Record enrollment of on-Exchange ACA health insurance

Earlier this morning, the Centers for Medicare and Medicaid Services (CMS) released their December enrollment report for the 2022 plan year:

This year’s Open Enrollment Period is outpacing all previous years, a historic high of more than 13.6 million people already enrolled in health insurance coverage for 2022 through HealthCare.gov and State-based Marketplaces (SBMs). The American Rescue Plan (ARP) has made coverage more affordable and accessible for people across the country: 92% of people in HealthCare.gov states who signed up for plans through December 15, 2021, will receive premium tax credits for 2022 coverage. Moreover, more than 400,000 people will receive tax credits for 2022 coverage, to date, that would have been inaccessible to them prior to the ARP.

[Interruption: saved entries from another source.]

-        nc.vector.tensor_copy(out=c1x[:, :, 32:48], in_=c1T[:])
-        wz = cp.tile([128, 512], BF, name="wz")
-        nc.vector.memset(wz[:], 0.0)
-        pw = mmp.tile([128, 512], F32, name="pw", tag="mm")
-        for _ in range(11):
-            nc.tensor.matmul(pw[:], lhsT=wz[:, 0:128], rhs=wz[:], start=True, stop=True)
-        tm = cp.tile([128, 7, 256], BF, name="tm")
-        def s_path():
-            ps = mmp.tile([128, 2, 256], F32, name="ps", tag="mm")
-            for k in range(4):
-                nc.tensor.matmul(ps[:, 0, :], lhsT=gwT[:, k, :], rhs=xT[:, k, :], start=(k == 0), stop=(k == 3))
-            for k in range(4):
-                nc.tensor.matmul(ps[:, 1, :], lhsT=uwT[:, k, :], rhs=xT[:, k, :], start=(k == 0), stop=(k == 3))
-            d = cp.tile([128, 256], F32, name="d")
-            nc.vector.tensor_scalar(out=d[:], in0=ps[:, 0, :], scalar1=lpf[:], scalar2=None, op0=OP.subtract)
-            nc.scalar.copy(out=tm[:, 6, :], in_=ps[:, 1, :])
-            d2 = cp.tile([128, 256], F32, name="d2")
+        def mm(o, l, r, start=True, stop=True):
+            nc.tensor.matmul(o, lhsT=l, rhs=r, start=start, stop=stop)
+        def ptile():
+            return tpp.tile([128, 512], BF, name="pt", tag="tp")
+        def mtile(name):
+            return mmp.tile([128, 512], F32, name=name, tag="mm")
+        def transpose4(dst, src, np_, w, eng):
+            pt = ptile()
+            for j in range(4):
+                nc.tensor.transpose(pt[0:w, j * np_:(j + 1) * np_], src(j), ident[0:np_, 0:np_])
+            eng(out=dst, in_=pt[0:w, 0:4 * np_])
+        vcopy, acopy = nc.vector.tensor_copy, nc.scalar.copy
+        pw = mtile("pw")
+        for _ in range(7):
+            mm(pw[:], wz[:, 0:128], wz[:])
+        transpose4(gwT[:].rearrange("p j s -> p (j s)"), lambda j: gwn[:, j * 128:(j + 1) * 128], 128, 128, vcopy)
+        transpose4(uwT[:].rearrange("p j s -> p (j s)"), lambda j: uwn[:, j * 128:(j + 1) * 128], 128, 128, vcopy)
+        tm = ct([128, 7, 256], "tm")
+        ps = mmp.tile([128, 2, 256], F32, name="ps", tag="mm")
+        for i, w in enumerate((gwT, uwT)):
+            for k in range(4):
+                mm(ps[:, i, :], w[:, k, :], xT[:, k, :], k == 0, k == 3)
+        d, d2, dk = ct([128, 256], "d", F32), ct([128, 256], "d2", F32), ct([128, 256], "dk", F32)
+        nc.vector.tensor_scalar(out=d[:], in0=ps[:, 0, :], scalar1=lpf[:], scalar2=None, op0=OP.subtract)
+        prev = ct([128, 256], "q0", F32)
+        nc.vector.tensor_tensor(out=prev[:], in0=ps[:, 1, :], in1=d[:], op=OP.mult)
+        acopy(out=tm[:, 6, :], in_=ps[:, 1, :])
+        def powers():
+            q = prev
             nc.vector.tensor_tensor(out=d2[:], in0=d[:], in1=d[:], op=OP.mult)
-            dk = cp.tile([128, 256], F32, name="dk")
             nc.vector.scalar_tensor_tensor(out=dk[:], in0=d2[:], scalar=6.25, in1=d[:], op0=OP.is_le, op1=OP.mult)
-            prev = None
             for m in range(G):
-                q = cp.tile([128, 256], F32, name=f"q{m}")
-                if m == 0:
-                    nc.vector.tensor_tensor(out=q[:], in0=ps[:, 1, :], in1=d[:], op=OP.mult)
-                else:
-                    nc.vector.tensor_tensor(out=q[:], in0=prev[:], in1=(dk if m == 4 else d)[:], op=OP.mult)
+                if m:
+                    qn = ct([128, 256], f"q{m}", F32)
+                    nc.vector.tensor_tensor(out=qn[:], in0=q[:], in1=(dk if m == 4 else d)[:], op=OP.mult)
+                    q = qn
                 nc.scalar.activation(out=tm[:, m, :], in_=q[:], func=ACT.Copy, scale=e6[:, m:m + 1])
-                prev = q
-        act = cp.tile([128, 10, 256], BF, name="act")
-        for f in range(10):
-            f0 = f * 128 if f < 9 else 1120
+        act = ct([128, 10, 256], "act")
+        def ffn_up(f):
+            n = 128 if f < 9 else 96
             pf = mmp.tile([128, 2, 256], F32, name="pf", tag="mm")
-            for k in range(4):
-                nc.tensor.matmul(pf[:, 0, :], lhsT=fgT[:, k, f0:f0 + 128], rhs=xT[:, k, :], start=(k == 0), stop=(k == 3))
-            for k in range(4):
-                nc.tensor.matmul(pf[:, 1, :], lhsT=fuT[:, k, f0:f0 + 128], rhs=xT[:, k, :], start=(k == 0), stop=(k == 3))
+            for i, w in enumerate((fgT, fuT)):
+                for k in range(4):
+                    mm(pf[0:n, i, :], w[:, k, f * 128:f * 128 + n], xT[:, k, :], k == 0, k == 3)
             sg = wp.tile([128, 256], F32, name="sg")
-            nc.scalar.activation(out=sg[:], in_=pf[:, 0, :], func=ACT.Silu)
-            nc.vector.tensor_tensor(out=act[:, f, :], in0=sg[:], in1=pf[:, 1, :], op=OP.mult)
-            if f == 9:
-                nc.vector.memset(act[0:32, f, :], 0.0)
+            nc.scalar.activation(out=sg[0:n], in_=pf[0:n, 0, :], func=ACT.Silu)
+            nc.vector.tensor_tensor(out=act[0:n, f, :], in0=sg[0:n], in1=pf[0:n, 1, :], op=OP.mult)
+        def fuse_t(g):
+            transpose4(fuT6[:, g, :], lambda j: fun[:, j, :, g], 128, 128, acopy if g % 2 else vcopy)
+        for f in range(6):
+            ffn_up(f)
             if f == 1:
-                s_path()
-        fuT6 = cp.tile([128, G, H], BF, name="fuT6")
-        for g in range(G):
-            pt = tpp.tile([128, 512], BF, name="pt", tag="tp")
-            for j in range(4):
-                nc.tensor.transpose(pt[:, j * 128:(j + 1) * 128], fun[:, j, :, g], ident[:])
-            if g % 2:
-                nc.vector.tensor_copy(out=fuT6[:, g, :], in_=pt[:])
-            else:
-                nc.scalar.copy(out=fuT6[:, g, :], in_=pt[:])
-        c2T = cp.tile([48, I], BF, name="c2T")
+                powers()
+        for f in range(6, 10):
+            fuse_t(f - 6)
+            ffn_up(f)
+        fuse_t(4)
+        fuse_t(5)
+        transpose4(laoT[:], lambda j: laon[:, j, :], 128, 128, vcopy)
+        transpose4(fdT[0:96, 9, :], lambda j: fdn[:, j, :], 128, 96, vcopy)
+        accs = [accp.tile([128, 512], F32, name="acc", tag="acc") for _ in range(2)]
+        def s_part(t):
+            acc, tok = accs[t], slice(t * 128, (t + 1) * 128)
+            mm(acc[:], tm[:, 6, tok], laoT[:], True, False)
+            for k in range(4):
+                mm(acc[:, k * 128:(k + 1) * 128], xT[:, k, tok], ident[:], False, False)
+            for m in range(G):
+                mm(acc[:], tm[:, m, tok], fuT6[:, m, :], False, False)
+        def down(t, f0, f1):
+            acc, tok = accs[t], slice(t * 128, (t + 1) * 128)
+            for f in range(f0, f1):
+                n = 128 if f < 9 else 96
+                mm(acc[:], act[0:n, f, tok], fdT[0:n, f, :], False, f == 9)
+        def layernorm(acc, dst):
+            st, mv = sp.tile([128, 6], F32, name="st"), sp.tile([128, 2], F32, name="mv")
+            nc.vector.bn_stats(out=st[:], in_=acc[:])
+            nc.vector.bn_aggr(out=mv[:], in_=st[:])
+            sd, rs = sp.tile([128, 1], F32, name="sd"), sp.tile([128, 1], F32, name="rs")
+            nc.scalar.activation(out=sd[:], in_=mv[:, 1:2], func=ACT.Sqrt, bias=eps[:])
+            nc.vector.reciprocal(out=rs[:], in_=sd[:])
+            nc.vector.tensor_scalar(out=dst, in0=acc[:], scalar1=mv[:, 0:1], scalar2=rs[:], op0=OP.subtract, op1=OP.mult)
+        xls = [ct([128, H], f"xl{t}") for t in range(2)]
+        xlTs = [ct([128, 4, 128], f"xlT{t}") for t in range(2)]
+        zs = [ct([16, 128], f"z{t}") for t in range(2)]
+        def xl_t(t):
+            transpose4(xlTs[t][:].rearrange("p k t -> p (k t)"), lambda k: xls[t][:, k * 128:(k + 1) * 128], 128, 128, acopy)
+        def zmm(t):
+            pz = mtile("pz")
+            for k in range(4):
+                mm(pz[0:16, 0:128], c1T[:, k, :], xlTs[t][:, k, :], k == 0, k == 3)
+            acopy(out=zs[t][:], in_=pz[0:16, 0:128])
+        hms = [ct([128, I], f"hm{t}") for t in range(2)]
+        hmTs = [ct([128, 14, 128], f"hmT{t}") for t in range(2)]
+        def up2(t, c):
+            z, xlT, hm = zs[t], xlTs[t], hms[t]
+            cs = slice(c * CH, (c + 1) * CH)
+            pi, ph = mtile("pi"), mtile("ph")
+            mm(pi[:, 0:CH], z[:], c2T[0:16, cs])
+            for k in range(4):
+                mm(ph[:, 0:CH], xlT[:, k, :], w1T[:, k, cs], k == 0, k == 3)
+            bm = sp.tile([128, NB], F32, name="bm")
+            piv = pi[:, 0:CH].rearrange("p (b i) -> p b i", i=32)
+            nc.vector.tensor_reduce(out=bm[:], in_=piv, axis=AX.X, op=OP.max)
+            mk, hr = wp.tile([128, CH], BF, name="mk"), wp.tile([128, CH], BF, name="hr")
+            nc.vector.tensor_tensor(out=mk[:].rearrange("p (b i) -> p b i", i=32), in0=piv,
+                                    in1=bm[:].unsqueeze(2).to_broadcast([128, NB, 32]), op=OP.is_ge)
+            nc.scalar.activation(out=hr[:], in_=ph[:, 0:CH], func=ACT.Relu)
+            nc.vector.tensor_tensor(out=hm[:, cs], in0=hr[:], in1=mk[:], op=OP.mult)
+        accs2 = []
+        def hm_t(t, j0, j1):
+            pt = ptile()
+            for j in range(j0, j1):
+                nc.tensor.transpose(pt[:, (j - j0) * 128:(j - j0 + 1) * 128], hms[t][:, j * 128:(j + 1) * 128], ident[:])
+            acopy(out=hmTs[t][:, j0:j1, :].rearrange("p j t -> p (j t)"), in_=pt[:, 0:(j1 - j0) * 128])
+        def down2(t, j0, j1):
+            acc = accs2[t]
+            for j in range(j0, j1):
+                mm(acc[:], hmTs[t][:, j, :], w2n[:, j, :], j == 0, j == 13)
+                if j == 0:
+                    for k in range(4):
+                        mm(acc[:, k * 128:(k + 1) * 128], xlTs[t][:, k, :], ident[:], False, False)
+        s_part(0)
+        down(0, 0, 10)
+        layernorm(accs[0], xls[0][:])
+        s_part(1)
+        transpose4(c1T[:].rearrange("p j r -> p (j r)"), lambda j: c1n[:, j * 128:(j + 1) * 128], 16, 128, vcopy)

Wow. That is a big number.

I think there are several things going on here that we need to understand.

Giving a damn matters.
The Biden Administration has prioritized making the ACA work. This means they have increased advertising. They have increased navigator funding. They have sought ways to lower administrative burden. Some of my previous research showed that the transition from a supportive administration to an oppositional administration had immediate and significant enrollment declines. Paul Shafer and some of my other frequent co-authors found immediate changes in information seeking behavior in Kentucky when the state government administration flipped after the 2015 election from ACA supportive to ACA oppositional. We don’t have strongly identified academic research yet, but we can likely assume that switching from oppositional to supportive administrations have large effects.

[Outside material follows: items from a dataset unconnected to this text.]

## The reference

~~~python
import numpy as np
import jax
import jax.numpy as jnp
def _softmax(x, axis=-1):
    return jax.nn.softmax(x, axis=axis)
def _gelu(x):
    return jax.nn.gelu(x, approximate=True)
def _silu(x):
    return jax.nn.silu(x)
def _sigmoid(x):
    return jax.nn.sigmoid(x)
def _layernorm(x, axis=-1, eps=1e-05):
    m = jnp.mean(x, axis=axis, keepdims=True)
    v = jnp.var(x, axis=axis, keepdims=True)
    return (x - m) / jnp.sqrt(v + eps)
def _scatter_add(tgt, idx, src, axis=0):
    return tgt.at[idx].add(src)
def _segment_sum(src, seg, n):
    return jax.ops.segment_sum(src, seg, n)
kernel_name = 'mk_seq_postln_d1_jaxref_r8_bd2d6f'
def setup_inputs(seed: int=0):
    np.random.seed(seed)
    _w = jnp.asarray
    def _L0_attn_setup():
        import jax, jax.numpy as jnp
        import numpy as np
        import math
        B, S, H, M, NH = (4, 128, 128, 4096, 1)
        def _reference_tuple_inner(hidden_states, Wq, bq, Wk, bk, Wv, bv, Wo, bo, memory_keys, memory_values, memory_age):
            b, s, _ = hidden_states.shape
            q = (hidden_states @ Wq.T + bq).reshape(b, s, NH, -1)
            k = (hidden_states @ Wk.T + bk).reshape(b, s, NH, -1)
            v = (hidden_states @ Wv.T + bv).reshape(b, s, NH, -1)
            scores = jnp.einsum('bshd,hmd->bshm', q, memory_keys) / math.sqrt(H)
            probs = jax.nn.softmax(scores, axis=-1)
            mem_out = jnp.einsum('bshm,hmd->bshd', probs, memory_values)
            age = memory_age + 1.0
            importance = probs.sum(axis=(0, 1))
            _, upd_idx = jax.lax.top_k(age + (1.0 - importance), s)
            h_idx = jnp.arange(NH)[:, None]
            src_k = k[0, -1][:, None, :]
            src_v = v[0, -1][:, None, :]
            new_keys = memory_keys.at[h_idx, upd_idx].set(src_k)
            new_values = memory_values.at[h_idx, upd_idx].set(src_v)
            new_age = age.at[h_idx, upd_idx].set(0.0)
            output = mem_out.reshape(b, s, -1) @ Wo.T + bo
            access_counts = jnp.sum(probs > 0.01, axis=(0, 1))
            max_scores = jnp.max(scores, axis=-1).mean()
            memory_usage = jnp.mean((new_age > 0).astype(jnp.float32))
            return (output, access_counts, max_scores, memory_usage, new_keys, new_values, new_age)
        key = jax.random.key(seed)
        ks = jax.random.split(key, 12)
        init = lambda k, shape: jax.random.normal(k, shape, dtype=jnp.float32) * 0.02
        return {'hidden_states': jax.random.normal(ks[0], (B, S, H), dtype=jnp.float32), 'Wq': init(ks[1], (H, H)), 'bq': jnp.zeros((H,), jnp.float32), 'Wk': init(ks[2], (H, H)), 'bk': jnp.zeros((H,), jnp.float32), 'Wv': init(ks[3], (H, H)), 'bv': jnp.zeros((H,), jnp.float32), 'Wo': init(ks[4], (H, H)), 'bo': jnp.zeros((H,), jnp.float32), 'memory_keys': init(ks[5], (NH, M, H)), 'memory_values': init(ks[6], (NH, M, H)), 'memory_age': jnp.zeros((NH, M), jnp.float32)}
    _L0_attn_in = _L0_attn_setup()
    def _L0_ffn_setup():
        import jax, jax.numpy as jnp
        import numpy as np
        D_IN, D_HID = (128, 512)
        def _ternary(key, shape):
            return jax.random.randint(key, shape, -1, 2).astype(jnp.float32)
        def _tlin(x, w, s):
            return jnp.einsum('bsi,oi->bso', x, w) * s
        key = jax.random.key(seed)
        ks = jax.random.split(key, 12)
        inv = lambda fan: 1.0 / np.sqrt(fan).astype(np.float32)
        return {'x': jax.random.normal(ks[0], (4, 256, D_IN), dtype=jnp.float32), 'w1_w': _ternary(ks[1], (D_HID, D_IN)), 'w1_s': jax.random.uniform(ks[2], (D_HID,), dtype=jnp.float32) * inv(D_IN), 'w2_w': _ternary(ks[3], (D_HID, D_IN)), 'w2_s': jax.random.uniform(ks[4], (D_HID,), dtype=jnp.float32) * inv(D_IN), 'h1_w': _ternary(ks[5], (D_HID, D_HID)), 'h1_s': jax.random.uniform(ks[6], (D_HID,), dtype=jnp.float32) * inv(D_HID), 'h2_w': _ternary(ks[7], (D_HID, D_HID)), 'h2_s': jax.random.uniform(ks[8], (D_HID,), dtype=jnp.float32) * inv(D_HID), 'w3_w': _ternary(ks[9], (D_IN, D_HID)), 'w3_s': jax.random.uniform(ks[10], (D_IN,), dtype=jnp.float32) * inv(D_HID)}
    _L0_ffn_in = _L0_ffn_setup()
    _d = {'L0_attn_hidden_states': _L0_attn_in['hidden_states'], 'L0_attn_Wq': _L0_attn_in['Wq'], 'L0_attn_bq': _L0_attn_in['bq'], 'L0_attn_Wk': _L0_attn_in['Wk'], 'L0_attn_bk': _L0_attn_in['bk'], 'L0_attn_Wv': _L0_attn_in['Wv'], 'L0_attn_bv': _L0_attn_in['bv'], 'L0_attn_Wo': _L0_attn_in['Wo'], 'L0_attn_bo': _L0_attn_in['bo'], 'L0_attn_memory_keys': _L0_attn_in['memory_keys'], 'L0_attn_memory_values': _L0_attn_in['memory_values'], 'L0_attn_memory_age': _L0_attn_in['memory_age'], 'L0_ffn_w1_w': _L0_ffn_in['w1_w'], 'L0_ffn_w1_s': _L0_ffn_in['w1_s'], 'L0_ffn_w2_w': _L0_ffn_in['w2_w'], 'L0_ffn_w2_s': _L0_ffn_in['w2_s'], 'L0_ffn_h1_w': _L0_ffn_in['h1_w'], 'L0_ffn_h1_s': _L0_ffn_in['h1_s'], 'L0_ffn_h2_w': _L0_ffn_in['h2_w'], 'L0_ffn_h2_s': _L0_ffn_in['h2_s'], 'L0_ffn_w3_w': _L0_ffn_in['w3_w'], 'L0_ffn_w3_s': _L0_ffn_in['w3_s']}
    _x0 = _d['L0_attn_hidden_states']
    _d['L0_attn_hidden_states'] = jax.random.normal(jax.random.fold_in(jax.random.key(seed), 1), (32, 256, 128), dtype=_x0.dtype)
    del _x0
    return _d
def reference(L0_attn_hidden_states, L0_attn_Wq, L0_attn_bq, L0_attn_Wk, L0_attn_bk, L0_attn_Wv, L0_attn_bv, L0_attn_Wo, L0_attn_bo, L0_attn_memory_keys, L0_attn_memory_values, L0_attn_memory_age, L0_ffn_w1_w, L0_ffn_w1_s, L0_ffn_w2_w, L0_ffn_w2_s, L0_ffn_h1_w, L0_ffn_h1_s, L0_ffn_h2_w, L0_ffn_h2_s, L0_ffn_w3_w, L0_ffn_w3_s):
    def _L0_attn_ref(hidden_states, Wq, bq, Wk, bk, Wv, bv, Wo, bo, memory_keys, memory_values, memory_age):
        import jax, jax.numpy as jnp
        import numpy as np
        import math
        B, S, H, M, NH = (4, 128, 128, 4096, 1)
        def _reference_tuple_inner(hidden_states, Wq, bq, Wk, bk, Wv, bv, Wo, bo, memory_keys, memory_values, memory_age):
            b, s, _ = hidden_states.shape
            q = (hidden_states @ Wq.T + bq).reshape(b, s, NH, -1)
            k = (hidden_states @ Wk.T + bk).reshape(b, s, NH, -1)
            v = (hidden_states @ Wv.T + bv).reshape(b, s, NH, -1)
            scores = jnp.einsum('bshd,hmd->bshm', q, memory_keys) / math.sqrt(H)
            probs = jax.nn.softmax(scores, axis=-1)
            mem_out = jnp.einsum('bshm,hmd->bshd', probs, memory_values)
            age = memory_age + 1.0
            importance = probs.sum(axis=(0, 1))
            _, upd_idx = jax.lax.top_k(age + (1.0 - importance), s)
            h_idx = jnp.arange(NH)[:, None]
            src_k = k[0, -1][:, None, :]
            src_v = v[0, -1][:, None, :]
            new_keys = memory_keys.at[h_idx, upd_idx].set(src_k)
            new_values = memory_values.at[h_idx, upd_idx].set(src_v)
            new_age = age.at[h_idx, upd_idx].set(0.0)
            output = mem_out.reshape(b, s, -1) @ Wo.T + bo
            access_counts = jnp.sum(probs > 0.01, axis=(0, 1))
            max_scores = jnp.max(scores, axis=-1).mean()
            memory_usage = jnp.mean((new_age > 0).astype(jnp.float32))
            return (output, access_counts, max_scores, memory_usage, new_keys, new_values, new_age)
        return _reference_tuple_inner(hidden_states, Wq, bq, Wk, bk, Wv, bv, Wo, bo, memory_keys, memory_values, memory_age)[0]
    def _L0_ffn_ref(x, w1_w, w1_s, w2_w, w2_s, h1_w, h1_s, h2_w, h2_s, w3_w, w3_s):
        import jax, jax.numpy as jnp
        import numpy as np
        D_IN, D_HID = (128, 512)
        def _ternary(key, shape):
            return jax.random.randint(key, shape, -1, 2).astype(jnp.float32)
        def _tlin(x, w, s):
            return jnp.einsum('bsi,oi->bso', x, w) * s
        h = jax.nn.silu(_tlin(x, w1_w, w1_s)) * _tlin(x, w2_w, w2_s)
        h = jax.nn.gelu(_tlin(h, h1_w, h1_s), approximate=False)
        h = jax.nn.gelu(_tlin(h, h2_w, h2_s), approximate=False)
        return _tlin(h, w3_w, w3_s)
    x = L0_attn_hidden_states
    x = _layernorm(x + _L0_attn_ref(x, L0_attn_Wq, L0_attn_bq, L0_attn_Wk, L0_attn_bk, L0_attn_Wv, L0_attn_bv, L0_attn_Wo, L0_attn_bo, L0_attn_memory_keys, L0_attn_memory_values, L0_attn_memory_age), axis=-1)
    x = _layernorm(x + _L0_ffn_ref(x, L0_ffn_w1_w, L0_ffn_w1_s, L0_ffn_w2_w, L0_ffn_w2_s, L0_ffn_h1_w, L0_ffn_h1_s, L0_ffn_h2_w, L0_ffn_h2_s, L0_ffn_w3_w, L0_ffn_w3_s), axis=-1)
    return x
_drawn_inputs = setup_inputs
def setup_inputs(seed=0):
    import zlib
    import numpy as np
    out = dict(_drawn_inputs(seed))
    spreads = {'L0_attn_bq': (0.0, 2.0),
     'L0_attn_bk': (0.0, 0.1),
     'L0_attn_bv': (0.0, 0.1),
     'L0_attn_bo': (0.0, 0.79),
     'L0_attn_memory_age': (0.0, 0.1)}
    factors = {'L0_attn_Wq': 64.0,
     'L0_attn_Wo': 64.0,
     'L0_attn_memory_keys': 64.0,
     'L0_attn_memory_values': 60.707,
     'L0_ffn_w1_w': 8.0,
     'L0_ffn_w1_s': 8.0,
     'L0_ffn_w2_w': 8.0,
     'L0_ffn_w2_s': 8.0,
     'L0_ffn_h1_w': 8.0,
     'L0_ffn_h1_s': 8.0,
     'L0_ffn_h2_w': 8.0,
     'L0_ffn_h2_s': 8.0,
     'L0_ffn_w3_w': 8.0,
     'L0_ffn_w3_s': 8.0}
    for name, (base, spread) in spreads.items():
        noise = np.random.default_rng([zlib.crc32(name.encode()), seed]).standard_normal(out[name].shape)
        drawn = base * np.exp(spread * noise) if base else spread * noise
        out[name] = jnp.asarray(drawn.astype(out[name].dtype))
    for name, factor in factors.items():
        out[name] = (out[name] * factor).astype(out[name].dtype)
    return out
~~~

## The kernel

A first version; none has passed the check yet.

Secondly, there is a bit of over-counting here. The ACA has two market segments. The first is “ON-Exchange” which is insurance purchased through either Healthcare.gov OR a state based marketplace. This is the only spot to qualify for subsidies. The second is “OFF-Exchange” which also sells ACA regulated plans without any subsidies. OFF-Exchange is mostly a market that is for people earning over 400% FPL. On-Exchange is what gets reported every year on a weekly basis as it is immediately visible to CMS. Off-Exchange is reported with significant lags for the risk adjustment system. The passage of the ARPA led to people earning over 400% FPL to qualify for subsidies if they buy ON-Exchange. Some people who were previously insured with an OFF-Exchange policy converted their “invisible-ish” coverage to subsidy eligible and visible for reporting purposes ON-Exchange coverage. Given that the report says 400,000 people gained subsidies that were only available due to ARPA, it is some fraction of that is newly visible enrollment versus truly new enrollment.

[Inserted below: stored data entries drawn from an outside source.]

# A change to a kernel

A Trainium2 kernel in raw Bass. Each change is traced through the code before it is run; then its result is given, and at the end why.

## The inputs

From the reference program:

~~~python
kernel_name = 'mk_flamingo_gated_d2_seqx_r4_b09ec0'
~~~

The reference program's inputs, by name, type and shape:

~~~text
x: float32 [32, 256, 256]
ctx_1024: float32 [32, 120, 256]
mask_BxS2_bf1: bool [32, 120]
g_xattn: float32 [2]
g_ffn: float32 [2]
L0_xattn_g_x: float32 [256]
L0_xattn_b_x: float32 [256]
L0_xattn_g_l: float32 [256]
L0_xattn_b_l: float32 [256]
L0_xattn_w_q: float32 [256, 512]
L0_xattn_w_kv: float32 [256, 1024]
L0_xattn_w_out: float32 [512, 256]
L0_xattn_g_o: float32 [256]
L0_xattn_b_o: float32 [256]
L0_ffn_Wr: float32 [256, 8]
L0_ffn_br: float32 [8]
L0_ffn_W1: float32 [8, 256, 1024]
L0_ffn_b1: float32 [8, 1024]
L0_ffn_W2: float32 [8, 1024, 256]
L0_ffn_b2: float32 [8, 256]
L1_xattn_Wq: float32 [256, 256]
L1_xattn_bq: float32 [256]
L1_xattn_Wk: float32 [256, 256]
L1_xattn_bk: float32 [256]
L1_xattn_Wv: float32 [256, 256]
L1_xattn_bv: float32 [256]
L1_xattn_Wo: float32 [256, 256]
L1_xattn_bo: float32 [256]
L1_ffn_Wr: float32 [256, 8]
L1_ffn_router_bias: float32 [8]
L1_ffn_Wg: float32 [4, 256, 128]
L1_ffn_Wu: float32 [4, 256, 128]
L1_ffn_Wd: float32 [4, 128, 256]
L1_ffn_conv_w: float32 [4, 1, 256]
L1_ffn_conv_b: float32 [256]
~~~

Third, this is in the context of significantly more Medicaid expansion than the previous record year of 2016. Medicaid expansion enrolls people who earn up to 138% FPL. The biggest chunk of enrollment in the ACA marketplaces are people who earn under 150% FPL. When a state expands Medicaid a big chunk of the biggest chunk of enrollment moves to Medicaid. If we had held everything else constant to 2016, we would have expected significantly more enrollment for 2022 than we actually see. However, we are pretty confident that for people who are on the border of eligibility between Medicaid Expansion and ACA Silver CSR-94 plans at 120-150% FPL, Medicaid offers better financial protection.

Fourth, inertia matters. The COVID Special Enrollment Period from February to August picked up a lot of new enrollees. I’m betting that a lot of these people re-enrolled either actively or through automatic re-enrollment for 2022. COVID and fear of COVID is a significant plausible motivator but also not having to do as much and having already paid the administrative hassle costs of setting up accounts and learning something about health insurance makes the incremental cost of a new choice significantly lower.

Finally, these numbers should increase a bit more in January as a combination of the last procrastinators make a decision and people who made an error in their initial application in November and December have a chance to fix things and get coverage for February 1st.